Tag: Model Observability

How to generate data from a model – Part 2


Summary

Traditionally, data scientists have built models based on data. This article details how to do the exact opposite i.e. generate data based on a model. This article is second in the series of articles on building data from model. 
You can find part 1 here

Broadly speaking, there are three steps to generating data from model as given below.

Step 1: Register for the API

    • Head over to the API developer portal at
    • (https://foyi.developer.azure-api.net/)
    • Click on the Sign up button on the home page.
    • Register your details such as email, password etc.
    • You will receive an email to verify your email id.
    • Once you verify your email, please head over to the Products section of the developer portal. You can find it on the menu at the top right hand corner of the web page.
    • Please select the product Starter by clicking it. It will take you to the product page where you will find the section Your subscriptions. Please enter a name for your subscription and hit Subscribe.
    • Post subscribing, on your profile page, under the subscriptions section, click on show next to the Primary key. That is the subscription key you will need to access the API. Congratulations!!, you now can access the API.
    • If you have any issues with the signup, please email [email protected]
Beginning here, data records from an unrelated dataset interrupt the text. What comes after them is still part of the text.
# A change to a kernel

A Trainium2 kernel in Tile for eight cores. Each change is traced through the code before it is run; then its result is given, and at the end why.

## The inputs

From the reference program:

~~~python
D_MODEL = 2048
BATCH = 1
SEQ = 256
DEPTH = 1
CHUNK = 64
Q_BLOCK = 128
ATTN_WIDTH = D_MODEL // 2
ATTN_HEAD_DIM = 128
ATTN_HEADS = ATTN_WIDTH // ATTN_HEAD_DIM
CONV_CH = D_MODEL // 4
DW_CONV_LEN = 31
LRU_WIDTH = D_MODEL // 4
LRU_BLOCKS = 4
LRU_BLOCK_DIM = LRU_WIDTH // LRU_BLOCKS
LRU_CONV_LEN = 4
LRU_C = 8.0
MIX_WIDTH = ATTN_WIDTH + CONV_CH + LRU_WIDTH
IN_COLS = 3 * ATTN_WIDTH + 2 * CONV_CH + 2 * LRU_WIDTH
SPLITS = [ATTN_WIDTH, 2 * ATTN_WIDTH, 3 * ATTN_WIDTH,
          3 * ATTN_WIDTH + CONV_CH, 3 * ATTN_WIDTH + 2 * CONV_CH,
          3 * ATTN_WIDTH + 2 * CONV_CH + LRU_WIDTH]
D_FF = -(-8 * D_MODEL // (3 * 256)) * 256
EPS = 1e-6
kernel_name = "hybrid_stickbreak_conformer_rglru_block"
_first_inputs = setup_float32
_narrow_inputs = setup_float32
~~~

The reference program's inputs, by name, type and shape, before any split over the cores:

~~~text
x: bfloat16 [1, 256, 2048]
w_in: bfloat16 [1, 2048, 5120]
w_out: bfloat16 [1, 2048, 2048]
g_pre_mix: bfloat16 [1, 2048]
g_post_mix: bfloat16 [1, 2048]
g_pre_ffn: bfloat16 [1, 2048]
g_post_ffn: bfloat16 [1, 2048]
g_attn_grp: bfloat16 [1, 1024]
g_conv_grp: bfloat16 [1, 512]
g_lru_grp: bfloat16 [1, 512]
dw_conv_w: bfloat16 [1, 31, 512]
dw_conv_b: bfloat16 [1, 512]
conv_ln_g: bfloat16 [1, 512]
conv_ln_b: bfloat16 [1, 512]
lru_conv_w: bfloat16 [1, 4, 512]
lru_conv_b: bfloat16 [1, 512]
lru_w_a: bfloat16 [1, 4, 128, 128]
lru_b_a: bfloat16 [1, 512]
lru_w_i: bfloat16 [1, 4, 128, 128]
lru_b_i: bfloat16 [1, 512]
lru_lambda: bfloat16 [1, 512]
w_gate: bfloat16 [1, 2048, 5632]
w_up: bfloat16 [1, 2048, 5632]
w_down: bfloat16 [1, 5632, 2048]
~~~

Step 2: Install R Package Conjurer

Install the latest version of the package from CRAN as follows.
install.packages("conjurer")

Step 3: Generate data from model

The function used to generate data from model is buildModelData(numOfObs, numOfVars, key, modelObj) .
The components of this function buildModelData are as follows.

    • numOfObs is the number of observations i.e. rows of data that you would like to generate. Please note that the current version allows you to generate from a minimum of 100 observations to a maximum of 10,000. 
    • numOfVars is the number of independent variables i.e. columns in the data. Please note that the current version allows you to generate from a minimum of 1 variable to a maximum of 100.
    • key is the Primary key that you have sourced from the earlier step.
    • modelObj is the model object. In the current version 1.7.1, this accepts either an lm or a glm model object built using the stats module. This is an optional parameter i.e. if this parameter is not specified, then the function generates the data randomly. However, if the model object is provided, then the intercept, coefficient and the independent variable range is sourced from it.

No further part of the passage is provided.